▶ _DATA_
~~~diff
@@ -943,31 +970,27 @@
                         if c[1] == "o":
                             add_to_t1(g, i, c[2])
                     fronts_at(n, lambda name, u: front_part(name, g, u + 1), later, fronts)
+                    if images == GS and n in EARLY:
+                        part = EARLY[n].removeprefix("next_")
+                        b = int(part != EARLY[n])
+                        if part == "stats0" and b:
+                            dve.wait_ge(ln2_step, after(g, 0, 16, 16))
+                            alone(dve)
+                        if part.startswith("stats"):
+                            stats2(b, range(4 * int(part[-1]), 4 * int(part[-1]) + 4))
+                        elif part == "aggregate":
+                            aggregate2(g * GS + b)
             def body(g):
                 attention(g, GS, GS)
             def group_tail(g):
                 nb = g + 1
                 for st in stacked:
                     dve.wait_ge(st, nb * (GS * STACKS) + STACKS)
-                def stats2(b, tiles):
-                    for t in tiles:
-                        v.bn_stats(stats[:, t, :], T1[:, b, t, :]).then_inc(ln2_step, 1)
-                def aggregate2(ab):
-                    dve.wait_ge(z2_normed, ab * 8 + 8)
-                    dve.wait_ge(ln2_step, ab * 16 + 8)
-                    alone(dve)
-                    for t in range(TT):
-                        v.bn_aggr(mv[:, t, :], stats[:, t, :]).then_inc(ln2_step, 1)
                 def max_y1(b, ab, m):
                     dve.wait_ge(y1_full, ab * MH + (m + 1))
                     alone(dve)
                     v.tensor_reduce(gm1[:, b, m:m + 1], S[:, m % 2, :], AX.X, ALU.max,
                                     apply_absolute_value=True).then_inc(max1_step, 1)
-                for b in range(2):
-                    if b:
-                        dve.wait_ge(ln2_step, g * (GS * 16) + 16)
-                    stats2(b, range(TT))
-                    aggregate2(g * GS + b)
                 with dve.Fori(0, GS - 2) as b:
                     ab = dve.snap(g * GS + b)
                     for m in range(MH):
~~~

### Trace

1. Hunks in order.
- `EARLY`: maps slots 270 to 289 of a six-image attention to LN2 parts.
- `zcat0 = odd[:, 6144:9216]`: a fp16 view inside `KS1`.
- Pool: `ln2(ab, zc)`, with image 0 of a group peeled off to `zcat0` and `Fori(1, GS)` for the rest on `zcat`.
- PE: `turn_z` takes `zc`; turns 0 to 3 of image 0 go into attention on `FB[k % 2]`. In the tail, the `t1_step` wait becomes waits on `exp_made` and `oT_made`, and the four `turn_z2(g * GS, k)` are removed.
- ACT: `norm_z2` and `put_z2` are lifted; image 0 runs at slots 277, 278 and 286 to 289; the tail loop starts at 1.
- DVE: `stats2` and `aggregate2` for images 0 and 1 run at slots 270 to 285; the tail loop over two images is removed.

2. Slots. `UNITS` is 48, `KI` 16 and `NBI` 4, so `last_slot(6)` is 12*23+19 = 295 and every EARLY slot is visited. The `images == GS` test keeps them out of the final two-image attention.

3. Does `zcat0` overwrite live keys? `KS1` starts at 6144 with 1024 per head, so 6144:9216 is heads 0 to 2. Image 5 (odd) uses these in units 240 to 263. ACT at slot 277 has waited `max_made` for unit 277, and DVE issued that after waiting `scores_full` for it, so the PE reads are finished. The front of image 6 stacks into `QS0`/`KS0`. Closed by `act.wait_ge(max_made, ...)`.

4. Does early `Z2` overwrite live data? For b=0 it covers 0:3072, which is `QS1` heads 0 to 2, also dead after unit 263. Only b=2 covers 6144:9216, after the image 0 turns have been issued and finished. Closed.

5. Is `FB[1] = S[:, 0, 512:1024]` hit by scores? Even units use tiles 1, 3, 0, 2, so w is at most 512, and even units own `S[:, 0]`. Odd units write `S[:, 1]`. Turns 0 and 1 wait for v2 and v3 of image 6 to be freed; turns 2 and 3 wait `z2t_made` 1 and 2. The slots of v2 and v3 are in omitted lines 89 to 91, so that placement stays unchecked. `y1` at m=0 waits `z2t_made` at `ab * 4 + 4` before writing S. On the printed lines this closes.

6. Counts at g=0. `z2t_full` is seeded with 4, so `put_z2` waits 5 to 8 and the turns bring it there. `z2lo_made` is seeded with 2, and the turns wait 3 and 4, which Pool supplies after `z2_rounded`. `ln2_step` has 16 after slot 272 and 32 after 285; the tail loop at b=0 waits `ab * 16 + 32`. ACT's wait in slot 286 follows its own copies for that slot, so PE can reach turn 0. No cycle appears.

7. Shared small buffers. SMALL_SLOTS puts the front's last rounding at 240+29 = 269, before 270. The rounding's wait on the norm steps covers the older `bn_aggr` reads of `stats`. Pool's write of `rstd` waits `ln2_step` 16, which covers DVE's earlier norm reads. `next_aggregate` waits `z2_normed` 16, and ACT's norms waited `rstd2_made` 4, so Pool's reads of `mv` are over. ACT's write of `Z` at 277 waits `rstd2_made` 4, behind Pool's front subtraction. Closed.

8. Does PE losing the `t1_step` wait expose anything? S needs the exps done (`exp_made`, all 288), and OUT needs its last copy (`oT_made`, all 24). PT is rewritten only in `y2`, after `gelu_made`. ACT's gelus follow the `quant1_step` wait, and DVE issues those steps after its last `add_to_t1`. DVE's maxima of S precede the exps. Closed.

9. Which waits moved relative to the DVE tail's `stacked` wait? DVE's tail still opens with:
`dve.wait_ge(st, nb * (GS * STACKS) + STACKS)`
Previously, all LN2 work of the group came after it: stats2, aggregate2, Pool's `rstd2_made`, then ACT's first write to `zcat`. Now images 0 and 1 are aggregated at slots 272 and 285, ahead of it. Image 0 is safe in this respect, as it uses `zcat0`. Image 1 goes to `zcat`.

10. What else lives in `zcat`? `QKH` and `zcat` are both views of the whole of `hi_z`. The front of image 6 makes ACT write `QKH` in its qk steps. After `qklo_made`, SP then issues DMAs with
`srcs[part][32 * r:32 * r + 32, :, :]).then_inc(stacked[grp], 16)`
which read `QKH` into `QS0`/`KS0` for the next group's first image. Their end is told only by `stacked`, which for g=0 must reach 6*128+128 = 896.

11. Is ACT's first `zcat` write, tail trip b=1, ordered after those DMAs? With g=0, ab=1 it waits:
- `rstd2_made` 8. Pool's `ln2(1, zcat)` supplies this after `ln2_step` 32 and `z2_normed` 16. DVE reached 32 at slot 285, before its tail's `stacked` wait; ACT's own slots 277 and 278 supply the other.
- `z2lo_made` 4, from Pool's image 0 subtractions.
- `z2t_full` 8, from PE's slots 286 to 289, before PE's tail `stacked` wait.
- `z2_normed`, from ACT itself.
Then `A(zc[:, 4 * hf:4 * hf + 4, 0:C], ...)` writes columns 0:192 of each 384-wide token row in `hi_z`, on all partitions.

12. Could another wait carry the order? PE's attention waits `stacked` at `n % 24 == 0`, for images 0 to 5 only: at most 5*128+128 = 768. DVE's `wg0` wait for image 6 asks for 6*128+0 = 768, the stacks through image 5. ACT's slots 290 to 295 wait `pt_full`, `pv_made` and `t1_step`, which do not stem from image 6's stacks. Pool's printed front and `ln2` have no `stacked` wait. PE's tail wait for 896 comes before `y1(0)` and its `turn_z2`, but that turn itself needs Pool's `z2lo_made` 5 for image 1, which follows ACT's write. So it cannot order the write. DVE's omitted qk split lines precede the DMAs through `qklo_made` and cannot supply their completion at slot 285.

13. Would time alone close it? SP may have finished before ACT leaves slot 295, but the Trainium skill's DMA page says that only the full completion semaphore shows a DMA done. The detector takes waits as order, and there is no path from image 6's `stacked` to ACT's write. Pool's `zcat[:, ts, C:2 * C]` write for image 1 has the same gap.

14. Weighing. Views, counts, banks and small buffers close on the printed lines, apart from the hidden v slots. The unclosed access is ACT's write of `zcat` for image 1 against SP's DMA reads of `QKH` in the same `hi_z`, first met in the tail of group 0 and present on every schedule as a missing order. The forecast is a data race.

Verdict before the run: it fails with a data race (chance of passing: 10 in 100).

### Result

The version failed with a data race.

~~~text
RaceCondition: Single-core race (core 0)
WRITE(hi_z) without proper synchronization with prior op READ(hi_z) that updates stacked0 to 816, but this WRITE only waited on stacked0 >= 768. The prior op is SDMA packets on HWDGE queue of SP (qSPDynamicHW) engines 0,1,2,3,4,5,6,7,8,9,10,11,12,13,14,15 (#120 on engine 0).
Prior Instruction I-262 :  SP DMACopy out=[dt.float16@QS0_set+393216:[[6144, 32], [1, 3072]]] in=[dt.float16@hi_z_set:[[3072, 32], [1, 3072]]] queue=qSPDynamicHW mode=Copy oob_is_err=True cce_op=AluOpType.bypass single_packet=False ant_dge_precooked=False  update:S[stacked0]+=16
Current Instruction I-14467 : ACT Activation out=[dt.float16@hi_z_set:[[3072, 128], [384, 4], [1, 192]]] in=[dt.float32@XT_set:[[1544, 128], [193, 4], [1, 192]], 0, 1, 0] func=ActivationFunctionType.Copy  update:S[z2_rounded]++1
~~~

▶ _EXERCISE DETAILS_
If a line contains the string "takes", include it in the tally; report the final tally for the whole listing and nothing else.

▶ _SOLUTION_
2